Shakespeare's works are valuable centuries after they were written.
Does that mean that without a 500-year monopoly, they would
never have been written? Was an extended copyright term
necessary to induce him to write them? Obviously not, because there
was no copyright at the time.

With this rhetorical question in mind, one can see that
Liebowitz and Margolis have confused two very distinct issues:
1) what economic incentives are required to _motivate_ and/or
_reward_ creators of IP;
2) How long is a given copyrighted work economically valuable?

The fact that a copyrighted work is valuable in perpetuity does
not mean that one has a right to a perpetual government-enforced
monopoly over copying it. The governmental legal protection
comes with a (fair) price: the protection expires after a reasonable
term.

By confusing these two things, L&M are rationalizing rent-seeking
by publishers. Longer terms do nothing to reward creators or stimulate
more or better IP creation. This is proven by their own argument. Yes, in
fact a very small amount of the IP products (say, 2%) account for (say,
90%) of the economic value. What they forgot is that no one knows which
2% of the works is going to be so valuable! Which means *all* of the IP
that we have would be created regardless of whether the protection term
was extended or not. One simply does not know which products have the
long-lived value ex ante, only ex post. So it is only publishers seeking rents on
existing valuable products, not creators seeking rewards or stimulants
for creativity, who are interested in term extensions.

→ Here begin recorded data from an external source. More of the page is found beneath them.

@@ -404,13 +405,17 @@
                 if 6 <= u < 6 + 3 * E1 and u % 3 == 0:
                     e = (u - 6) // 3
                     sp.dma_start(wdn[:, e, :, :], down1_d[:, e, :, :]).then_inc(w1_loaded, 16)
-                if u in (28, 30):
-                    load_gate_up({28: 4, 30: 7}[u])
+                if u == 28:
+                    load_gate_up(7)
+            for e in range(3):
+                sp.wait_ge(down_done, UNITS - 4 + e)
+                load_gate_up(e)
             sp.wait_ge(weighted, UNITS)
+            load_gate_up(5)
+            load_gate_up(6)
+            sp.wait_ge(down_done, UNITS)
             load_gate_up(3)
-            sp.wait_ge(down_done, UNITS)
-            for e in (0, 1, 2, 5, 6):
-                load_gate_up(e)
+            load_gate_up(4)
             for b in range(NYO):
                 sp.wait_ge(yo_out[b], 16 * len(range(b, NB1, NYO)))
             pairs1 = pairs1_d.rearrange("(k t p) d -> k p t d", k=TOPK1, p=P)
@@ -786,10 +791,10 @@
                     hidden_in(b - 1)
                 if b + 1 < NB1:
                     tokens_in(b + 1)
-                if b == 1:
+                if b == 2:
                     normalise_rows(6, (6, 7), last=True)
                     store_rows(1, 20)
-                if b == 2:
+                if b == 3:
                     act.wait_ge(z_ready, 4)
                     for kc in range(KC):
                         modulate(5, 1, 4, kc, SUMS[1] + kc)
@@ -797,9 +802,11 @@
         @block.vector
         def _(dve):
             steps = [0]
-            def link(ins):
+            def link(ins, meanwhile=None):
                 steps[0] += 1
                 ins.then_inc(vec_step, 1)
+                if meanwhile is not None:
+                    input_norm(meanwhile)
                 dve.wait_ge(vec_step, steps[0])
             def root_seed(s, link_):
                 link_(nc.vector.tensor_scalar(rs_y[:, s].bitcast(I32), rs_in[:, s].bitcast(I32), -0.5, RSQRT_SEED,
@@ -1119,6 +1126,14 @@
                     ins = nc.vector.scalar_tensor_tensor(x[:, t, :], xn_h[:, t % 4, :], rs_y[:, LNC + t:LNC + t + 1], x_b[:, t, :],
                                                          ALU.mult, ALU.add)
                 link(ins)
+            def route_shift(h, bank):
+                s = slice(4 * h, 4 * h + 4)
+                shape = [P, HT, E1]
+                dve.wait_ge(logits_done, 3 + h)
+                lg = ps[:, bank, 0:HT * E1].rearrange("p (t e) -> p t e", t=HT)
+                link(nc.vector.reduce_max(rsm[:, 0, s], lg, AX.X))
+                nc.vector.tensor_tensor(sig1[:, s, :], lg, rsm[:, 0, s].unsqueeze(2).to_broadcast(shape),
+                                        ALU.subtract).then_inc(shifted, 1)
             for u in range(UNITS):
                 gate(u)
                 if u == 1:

Put more simply, longer copyright protection does not increase the chances
that one will produce valuable work, nor does it increase the amount of
work that will prove to be valuable for a long time. It only increases the
rents received by those who happen to own products that the marketplace
deems valuable on a ex post basis.

A doctoral student of mine has just completed some empirical research
that shows that longer copyright protection terms have zero relationship
to the incentive to create. The only statistically significant relationship
one can find is between how much money a person has received from
royalties and how long they want the protection term to be. This
reinforces the argument above.

I can't wait for their next paper: L&M arguing that patent protection
should be extended for 100 years. After all, that Edison patent on
electricity generation is still pretty darn valuable.